Once again, extreme weather conditions should be mentioned here. It will certainly not be possible to categorise them precisely for some time to come without the knowledge and many years of experience of meteorological experts.

And with the routing tools in particular, which many people already like to rely on, most people don't realise that often only the mean wind is taken into account. Gusts or other severe weather parameters are not taken into account. If you then download the weather data, which only has a temporal resolution of three hours, for example, you may not even see an approaching severe weather situation.

Knowledge of basic weather formation and development is therefore still essential - as is working with it properly. But you should also know how to use all these new, fascinating tools. After all, the rapid pace of technological development cannot be ignored. With the intention of improving weather forecasts, it will change the world for the better, at least in this area.

I myself am excited to see where the journey will take us in the coming years - and I definitely want to be part of it.

Conventional and AI-generated predictions in comparison

Under charts.ecmwf.int all data products of the European Weather Centre ECMWF can be viewed on the Internet. There you will not only find the model forecasts of the conventional operational and numerical model, which is also used, for example, in Windy.com or other private and commercial weather apps. Instead, at the bottom of the very full page, you can also find the new AI models and the results they produce: While there are hardly any significant deviations in a relatively short-term forecast in the region of around 24 hours, the differences are significant in a longer forecast period.

Above is an example of the weather maps based on a ten-day forecast for the pressure distribution over Europe from 31 July to 10 August 2024: While the numerical model already sees a very strong low off the coast of Ireland, the two AI models also forecast the formation of this low, but with a significant delay and, above all, much further west, with the core between Newfoundland and Greenland.

How reliable are the old and new weather forecast models?

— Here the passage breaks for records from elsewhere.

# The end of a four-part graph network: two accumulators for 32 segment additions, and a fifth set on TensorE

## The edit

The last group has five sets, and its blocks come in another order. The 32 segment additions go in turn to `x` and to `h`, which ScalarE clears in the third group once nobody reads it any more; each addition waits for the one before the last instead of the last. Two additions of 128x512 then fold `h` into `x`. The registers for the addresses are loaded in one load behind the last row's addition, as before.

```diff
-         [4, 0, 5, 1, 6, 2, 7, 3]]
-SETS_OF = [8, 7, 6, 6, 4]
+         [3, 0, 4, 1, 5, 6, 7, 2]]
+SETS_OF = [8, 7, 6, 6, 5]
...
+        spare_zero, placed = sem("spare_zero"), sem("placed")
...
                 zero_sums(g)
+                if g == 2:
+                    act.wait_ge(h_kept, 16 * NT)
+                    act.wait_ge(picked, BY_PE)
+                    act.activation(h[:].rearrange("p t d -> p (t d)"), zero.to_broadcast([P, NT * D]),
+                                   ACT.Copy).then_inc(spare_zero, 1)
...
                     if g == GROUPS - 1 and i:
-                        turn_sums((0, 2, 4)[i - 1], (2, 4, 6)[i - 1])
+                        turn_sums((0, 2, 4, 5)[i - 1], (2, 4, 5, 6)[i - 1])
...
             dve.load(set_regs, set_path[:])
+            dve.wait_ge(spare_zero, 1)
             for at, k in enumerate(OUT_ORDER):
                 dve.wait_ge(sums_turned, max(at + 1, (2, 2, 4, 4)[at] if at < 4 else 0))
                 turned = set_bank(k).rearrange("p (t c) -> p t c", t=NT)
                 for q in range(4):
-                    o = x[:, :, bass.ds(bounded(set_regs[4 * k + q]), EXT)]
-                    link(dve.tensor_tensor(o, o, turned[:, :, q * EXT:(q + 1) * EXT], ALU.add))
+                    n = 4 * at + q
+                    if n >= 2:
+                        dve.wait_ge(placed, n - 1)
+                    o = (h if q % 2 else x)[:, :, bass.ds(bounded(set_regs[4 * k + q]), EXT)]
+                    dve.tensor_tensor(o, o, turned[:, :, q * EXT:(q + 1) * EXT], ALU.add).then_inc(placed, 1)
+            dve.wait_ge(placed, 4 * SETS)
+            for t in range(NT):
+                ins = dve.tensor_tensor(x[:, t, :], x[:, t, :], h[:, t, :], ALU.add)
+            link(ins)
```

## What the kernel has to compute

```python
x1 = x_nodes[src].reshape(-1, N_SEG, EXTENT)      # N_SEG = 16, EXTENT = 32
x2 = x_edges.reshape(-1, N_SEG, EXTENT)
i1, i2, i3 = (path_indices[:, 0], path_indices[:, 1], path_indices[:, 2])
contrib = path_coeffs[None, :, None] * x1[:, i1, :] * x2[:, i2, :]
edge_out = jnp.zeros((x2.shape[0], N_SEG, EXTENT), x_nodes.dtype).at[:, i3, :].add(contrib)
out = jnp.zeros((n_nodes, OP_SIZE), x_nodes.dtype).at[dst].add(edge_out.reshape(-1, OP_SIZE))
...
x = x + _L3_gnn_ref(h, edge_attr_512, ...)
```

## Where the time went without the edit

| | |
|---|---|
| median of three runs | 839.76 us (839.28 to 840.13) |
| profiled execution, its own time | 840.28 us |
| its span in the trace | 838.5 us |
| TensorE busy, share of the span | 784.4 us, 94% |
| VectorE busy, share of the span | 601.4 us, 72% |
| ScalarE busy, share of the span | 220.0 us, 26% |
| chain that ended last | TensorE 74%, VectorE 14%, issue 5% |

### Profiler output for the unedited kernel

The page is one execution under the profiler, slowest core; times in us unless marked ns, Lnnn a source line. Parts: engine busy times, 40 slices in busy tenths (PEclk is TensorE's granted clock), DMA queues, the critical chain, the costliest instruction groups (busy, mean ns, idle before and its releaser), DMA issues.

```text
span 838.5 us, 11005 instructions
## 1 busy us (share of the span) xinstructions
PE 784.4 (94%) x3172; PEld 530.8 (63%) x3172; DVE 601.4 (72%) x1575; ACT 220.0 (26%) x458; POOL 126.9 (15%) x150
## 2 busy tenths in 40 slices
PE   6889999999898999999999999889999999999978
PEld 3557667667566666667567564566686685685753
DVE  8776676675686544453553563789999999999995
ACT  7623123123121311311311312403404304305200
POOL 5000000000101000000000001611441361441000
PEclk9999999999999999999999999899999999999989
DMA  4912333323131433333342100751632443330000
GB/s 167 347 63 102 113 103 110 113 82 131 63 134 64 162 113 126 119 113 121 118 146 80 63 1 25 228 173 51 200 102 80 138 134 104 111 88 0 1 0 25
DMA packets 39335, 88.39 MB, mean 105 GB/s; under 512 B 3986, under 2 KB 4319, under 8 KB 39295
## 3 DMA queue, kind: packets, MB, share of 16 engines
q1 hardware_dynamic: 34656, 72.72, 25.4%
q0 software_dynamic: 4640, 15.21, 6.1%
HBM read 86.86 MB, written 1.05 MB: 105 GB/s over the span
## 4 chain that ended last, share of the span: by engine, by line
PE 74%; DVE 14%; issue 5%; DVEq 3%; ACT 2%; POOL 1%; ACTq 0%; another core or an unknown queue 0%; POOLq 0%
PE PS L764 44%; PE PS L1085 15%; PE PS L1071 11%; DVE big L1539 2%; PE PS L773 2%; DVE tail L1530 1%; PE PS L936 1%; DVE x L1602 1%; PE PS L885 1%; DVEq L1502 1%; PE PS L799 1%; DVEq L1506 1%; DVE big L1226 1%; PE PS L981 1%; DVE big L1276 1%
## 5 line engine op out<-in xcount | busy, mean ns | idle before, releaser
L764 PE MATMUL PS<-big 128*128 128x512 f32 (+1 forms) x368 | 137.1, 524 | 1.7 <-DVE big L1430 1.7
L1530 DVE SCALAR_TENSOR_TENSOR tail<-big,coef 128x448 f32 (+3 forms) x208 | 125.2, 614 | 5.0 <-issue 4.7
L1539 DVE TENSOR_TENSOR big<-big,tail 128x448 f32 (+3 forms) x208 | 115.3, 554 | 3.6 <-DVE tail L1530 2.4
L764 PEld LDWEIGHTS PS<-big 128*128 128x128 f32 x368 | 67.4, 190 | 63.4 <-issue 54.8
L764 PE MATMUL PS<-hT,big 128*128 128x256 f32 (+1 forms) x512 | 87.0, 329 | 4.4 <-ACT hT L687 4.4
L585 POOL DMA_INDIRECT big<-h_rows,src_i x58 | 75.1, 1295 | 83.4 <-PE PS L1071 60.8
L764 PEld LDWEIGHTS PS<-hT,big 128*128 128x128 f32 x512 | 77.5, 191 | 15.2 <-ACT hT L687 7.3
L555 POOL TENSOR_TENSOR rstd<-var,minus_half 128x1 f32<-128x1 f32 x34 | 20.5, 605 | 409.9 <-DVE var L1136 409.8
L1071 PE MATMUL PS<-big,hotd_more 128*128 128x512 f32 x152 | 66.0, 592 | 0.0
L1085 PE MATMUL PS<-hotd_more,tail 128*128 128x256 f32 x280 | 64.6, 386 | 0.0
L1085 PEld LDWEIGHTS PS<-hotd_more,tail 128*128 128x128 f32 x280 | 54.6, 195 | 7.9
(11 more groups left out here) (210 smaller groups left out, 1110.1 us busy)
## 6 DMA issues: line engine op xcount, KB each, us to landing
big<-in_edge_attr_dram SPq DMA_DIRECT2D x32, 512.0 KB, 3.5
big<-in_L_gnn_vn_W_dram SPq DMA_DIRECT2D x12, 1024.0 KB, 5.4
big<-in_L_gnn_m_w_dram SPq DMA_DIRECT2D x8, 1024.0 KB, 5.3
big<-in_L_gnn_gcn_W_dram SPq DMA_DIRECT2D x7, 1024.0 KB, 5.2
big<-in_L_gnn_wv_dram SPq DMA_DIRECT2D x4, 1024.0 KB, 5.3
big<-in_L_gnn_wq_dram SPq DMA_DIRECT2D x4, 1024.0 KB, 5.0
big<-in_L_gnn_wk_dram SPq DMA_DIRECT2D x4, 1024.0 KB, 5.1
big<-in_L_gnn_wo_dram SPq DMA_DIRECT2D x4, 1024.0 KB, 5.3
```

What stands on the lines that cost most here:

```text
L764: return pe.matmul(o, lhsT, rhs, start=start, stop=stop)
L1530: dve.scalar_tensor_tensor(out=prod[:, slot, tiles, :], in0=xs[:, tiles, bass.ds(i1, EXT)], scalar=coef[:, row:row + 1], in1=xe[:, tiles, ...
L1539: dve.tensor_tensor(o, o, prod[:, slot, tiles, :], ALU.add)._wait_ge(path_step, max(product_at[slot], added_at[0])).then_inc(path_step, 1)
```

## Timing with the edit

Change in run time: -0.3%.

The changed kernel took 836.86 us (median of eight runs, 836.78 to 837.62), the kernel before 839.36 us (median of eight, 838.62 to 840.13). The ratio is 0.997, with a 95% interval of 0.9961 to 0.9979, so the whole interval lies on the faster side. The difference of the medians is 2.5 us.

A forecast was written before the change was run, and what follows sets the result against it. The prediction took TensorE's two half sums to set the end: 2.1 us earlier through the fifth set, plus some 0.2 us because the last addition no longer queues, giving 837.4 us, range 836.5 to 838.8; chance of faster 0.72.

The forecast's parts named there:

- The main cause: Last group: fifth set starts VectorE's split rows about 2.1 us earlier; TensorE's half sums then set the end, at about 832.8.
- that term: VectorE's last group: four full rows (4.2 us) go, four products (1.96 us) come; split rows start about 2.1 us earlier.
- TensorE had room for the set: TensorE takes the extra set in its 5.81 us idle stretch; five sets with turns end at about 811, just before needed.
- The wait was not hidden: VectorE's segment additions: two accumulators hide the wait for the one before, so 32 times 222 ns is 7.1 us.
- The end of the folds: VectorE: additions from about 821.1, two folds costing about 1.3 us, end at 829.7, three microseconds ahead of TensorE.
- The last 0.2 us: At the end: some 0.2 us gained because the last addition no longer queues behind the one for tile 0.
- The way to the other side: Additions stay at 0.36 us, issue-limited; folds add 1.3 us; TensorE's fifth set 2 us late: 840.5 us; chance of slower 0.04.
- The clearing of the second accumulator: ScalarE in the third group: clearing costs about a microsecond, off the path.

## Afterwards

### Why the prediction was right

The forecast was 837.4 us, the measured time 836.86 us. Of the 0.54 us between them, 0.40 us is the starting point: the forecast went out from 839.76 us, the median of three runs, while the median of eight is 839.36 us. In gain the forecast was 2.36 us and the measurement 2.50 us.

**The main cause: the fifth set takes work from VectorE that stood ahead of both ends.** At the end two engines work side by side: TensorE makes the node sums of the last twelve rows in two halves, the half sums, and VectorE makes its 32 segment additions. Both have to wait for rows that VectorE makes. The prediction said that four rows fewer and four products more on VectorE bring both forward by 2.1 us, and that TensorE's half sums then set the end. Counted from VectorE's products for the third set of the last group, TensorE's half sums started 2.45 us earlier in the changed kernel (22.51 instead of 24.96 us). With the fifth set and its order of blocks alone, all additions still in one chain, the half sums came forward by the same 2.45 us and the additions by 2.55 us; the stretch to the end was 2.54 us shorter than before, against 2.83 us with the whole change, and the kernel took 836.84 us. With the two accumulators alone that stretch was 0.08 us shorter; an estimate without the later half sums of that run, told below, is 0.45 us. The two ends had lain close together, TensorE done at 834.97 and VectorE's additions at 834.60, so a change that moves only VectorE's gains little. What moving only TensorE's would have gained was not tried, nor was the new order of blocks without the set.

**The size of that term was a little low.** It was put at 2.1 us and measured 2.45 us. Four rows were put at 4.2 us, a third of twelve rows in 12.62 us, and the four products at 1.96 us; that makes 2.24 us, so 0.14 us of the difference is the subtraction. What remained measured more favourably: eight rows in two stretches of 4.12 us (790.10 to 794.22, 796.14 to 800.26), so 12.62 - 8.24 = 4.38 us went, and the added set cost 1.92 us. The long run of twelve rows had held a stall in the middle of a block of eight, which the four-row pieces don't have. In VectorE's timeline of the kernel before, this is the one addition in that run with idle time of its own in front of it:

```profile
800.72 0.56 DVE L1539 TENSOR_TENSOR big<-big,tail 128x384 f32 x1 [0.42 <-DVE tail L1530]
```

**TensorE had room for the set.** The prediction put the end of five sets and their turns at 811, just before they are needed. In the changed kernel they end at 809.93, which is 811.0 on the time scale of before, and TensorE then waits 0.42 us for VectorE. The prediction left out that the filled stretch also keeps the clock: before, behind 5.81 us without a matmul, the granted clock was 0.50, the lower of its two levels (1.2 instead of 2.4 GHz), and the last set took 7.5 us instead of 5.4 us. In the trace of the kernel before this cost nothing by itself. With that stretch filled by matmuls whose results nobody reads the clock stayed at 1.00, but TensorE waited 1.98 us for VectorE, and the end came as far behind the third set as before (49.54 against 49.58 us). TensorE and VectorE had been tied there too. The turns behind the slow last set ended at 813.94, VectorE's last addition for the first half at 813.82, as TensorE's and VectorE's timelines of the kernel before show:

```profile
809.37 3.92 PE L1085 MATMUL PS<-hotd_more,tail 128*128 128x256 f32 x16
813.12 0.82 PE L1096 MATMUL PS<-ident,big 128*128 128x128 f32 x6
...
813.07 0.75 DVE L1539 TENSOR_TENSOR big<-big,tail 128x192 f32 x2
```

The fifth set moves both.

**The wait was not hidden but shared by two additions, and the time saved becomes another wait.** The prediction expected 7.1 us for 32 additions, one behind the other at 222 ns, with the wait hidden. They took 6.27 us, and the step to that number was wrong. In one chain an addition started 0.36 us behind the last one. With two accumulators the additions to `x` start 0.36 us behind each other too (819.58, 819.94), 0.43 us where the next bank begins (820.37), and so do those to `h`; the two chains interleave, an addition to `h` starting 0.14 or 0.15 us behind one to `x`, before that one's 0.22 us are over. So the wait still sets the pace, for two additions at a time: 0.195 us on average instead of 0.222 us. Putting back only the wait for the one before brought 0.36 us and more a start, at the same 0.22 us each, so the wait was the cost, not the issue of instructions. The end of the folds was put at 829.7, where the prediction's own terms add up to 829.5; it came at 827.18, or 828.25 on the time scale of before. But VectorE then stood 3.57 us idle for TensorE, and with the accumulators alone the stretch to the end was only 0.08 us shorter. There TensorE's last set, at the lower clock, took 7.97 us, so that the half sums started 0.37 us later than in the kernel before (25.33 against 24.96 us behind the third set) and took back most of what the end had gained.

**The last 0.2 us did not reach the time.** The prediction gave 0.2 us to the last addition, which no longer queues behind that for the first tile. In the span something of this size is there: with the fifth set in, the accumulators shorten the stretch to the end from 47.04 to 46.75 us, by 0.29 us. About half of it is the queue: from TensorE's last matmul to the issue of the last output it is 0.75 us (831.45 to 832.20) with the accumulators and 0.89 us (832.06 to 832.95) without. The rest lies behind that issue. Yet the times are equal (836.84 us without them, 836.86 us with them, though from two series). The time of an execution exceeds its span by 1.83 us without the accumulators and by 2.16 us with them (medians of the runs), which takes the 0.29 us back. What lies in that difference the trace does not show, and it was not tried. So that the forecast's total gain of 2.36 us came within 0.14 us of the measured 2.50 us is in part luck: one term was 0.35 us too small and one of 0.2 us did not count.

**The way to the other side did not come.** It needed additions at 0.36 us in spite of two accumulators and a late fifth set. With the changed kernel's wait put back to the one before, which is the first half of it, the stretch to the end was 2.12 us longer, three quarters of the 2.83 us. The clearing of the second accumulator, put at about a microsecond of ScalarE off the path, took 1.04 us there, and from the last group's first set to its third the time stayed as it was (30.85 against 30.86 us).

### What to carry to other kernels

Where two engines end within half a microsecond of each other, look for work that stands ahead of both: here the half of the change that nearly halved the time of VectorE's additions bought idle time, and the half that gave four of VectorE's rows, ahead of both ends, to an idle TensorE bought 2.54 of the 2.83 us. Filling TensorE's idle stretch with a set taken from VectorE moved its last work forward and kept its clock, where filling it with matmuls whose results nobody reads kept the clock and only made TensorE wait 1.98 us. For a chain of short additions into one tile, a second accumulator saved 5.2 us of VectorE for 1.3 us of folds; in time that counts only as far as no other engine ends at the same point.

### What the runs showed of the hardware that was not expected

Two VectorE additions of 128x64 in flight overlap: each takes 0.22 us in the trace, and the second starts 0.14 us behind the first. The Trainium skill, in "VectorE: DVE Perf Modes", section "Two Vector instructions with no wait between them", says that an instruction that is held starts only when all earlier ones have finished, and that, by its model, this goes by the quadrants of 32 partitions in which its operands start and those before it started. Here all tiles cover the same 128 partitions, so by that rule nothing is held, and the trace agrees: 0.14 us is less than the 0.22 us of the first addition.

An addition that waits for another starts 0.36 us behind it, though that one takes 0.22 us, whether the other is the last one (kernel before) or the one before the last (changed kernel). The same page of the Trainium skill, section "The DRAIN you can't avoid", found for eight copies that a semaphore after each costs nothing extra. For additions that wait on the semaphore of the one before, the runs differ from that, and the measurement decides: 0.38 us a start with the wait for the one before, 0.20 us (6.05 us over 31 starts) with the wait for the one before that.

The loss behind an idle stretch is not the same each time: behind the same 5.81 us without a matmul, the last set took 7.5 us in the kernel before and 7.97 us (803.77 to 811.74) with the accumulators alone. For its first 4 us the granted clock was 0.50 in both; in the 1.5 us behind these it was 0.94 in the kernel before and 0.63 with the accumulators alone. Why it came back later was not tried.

The new AI models are constantly compared with the previous ones. Their behaviour too. For example, model activity is monitored. If the graphs run evenly, then few surprises can be expected in the forecast over a period of ten days. Only the FuXI (another AI model) in the example shows very chaotic behaviour from day five onwards. In contrast, all other models, both the established and the new AI models, show a relaxed drop in the reliability of the forecasts. Incidentally, the 500 hPa values, which are measured at an altitude of around 5.5 kilometres, are particularly important here. They provide the best indication of how highs and lows will behave down to the ground over the next few days.

The fact that most AI models, as in this example, show similar behaviour to the established AIFS and IFS models of the ECMWF, and that some of them are already more accurate and less error-prone, is simply astonishing.